Cláudio Cordovil

A Portaria 199, que define a política de cuidado para os raros, está em risco?

judicialização, transparência

 

Causou-me estranheza a declaração do deputado Diego Garcia (Podemos-PR), coordenador da Frente Parlamentar das Doenças Raras, em entrevista concedida ao site jurídico Jota no início deste mês (para ler a entrevista, basta preencher um cadastro gratuito) Parece que passou despercebida também das associações de pacientes e pessoas interessadas nos direitos dos doentes raros.

(…) A gente está discutindo a rescisão (sic) da Portaria 199 e estamos ouvindo o Poder Judiciário. Graças a uma articulação da deputada Carmen Zanotto (Cidadania-SC) criamos essa ponte com o Judiciário. Tem juízes federais que estão enviando contribuições para o Parlamento. Um dos nossos objetivos é que a gente tenha tanto êxito nas ações que consiga diminuir o número de judicialização.

Para quem não sabe, a Portaria 199/2014 institui a Política Nacional de Atenção Integral às Pessoas com Doenças Raras, aprova as Diretrizes para Atenção Integral às Pessoas com Doenças Raras no âmbito do SUS e institui incentivos financeiros de custeio.

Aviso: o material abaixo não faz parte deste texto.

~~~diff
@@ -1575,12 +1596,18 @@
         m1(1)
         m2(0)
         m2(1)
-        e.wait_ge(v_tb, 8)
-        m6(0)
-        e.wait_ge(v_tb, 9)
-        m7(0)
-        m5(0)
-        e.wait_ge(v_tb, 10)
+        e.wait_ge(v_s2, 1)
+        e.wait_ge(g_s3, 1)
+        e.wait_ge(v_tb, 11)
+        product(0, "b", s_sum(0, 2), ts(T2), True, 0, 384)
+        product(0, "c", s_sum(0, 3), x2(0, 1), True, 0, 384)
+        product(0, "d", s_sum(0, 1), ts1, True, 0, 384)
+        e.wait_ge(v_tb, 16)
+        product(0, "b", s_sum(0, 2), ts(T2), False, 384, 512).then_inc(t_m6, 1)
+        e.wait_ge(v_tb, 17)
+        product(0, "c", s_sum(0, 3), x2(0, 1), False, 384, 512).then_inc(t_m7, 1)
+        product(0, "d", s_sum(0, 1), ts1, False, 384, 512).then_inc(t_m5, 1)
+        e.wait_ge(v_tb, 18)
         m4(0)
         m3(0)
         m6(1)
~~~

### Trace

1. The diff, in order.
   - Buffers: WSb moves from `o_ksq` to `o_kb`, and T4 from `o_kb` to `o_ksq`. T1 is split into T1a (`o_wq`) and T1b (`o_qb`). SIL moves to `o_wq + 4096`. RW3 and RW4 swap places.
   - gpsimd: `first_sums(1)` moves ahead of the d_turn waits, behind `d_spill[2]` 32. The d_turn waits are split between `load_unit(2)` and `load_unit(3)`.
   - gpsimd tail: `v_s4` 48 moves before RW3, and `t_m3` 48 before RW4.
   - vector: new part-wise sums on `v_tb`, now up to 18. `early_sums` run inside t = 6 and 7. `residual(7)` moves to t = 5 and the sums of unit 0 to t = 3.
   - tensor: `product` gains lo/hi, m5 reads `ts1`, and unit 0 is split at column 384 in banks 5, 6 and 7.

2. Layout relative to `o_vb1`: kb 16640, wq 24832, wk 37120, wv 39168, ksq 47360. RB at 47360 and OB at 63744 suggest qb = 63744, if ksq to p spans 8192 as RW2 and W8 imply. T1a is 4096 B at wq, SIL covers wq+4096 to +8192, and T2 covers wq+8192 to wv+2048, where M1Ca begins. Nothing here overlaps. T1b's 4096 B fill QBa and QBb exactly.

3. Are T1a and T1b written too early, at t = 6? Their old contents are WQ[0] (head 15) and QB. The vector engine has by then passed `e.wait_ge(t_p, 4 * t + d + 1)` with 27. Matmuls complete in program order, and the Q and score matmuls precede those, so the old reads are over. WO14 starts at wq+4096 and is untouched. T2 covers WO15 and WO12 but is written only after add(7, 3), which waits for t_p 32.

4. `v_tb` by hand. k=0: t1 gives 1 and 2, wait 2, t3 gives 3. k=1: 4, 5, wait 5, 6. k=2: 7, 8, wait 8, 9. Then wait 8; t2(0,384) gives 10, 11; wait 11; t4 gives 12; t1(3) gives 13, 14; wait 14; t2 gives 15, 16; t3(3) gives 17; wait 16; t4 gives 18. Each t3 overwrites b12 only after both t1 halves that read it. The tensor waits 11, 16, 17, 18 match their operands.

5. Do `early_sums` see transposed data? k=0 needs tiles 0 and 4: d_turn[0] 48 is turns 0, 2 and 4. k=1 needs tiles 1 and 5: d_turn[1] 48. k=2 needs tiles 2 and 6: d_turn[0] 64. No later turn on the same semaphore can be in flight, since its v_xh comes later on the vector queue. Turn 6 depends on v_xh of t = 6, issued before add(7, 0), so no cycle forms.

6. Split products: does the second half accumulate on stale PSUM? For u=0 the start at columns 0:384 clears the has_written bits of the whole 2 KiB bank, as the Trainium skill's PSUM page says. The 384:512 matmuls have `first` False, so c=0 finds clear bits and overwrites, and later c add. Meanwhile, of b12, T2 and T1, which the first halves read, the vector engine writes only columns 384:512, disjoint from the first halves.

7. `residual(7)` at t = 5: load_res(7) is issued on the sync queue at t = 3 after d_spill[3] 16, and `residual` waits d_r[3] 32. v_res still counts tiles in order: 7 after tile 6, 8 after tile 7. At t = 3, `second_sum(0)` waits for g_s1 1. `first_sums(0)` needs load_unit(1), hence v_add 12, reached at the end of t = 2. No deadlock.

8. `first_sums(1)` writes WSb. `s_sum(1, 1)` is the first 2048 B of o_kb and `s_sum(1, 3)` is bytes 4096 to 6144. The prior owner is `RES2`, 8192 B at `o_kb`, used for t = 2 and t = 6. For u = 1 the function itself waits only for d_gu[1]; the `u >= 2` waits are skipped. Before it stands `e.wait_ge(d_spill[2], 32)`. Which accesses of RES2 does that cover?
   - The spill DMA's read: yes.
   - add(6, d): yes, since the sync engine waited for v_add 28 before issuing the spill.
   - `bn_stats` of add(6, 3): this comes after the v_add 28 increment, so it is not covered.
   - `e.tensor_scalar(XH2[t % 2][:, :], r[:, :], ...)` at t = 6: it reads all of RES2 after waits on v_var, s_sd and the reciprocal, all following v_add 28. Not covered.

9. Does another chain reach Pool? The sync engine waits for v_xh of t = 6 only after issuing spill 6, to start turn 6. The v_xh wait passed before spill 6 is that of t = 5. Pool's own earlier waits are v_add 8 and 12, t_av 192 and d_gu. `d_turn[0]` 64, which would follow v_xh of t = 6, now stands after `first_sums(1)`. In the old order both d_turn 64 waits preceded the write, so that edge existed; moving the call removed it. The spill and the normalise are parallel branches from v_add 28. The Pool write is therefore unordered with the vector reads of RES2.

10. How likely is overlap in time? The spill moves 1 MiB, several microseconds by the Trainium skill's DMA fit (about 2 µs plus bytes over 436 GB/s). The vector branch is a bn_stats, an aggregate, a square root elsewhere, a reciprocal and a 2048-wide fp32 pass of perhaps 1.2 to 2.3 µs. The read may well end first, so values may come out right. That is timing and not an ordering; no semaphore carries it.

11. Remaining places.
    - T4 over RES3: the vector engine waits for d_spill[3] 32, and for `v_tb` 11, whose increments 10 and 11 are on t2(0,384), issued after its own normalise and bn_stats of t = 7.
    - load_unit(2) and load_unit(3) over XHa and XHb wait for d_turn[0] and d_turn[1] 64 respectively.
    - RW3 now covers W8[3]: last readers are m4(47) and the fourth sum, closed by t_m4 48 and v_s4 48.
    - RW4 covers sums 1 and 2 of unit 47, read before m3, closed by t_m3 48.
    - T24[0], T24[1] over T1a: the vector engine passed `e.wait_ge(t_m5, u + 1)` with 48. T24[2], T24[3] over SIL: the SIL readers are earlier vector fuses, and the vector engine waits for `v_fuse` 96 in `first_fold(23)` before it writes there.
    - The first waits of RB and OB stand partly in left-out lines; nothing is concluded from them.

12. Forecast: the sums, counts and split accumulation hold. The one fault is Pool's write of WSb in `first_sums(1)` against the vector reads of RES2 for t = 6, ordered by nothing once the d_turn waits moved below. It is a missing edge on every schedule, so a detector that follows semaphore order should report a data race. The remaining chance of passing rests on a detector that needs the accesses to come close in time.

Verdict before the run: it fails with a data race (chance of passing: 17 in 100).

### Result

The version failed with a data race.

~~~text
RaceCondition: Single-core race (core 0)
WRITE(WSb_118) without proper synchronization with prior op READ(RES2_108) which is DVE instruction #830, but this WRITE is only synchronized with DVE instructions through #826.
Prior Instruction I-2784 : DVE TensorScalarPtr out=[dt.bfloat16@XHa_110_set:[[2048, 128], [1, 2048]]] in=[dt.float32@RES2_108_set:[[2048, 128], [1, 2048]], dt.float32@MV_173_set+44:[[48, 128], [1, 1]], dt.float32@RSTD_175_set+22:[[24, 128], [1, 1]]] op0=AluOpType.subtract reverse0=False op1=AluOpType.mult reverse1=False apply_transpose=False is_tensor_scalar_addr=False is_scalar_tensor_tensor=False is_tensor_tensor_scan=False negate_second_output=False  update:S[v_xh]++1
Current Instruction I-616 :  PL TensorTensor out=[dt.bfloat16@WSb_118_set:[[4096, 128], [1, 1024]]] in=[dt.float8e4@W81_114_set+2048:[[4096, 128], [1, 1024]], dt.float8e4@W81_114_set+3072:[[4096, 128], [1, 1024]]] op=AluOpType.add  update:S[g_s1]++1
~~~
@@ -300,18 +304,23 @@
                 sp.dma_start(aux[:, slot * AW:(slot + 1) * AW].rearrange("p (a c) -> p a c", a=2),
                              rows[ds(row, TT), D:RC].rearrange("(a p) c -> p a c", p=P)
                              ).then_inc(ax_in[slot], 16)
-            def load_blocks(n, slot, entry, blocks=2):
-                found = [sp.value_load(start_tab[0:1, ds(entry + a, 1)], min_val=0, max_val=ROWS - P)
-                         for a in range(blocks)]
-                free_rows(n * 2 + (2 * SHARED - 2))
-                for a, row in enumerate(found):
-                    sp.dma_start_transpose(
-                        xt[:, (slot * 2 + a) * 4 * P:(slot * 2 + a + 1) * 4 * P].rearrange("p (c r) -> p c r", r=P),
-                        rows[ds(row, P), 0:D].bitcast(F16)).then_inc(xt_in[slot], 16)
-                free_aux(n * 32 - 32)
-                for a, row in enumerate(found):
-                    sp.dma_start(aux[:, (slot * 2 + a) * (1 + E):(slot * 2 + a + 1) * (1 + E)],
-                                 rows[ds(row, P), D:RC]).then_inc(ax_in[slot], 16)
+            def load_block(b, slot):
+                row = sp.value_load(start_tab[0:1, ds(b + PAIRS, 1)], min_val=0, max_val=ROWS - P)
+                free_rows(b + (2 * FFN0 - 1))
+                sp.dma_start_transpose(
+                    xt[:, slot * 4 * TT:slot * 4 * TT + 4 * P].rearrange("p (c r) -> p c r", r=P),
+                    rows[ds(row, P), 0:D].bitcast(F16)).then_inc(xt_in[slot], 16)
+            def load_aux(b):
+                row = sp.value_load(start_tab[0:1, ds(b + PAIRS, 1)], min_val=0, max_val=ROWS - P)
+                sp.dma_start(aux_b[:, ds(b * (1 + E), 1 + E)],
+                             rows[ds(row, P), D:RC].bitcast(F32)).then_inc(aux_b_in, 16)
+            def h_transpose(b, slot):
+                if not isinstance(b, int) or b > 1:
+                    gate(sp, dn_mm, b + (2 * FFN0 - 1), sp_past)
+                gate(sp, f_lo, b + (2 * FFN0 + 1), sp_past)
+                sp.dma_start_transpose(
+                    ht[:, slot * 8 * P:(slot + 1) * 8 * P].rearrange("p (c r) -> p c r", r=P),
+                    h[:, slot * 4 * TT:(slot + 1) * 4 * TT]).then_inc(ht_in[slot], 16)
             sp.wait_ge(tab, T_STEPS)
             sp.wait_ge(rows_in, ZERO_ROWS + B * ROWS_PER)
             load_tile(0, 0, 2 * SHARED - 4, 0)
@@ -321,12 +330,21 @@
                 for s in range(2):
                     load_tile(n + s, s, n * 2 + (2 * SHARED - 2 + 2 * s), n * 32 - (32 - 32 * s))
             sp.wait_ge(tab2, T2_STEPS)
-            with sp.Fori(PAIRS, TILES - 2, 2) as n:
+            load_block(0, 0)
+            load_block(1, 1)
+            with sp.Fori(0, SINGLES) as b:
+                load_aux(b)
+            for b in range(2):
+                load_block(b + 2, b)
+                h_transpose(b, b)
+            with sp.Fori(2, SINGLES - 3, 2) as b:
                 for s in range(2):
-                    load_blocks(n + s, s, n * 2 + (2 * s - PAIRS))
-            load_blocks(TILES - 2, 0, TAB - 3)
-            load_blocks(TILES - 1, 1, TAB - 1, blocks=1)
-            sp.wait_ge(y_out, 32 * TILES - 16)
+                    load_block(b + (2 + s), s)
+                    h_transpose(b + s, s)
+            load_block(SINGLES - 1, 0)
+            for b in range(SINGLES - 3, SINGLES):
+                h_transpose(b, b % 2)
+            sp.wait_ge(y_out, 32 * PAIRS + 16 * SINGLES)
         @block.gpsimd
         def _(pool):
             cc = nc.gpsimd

Até onde pode-se depreender da declaração do deputado:

  1. Pretende-se revogar a Portaria 199 (portarias não são rescindidas, como afirmou o deputado, talvez buscando um eufemismo).
  2. Criou-se uma “ponte com o Judiciário”. Não se compreende muito bem o que isso queira dizer a não ser, num primeiro momento, uma promiscuidade indevida entre Judiciário e Legislativo.
  3. Não se consegue compreender que tipo de contribuições juízes federais estariam levando ao Parlamento, sem que isso represente grave lesão dos já minguados direitos dos pacientes com doenças raras.

Trocando em miúdos: Desde o século 18, quando da publicação de O espírito das leis, de Montesquieu, preconiza-se a independência dos poderes: Executivo, Legislativo e Judiciário. Nossa Constituição Federal (CF), o manual de instruções do cidadão brasileiro também trata do tema.

Diz o artigo 2º da Constituição Federal (CF): “São Poderes da União, independentes e harmônicos entre si, o Legislativo, o Executivo e o Judiciário”. A CF também indica que o Legislativo é exercido pelo Congresso Nacional – CN (Art. 44), o Executivo pelo presidente da República (Art. 76), e lista os órgãos do Judiciário (Art. 92) e suas responsabilidades.

Diante da declaração do eminente deputado indaga-se: Em que uma conversa entre Judiciário e Legislativo poderá beneficiar doentes raros? Não consigo vislumbrar. Qual o teor destas conversas? Já estão em andamento? A julgar pelos debates em curso sobre judicialização, pretende-se reduzi-la, e não promovê-la. Ora, a redução do direito de pacientes em judicializar suas demandas não atendidas pelo SUS configura-se como grave lesão a seus interesses legítimos. A não ser que se imagine que os juízes agora aprenderão Farmaeconomia aplicada a medicamentos órfãos. Não me parece ser este o caso.

Já não é a primeira vez que se observa uma promiscuidade obscena entre Poderes, com relação ao direito de pessoas vivendo com doenças raras. Anteriormente, constatamos flagrante promiscuidade quando de um convênio celebrado entre o Executivo (Ministério da Saúde) e o Conselho Nacional de Justiça (Judiciário) para a criação do que ficou conhecido como NAT -JUS.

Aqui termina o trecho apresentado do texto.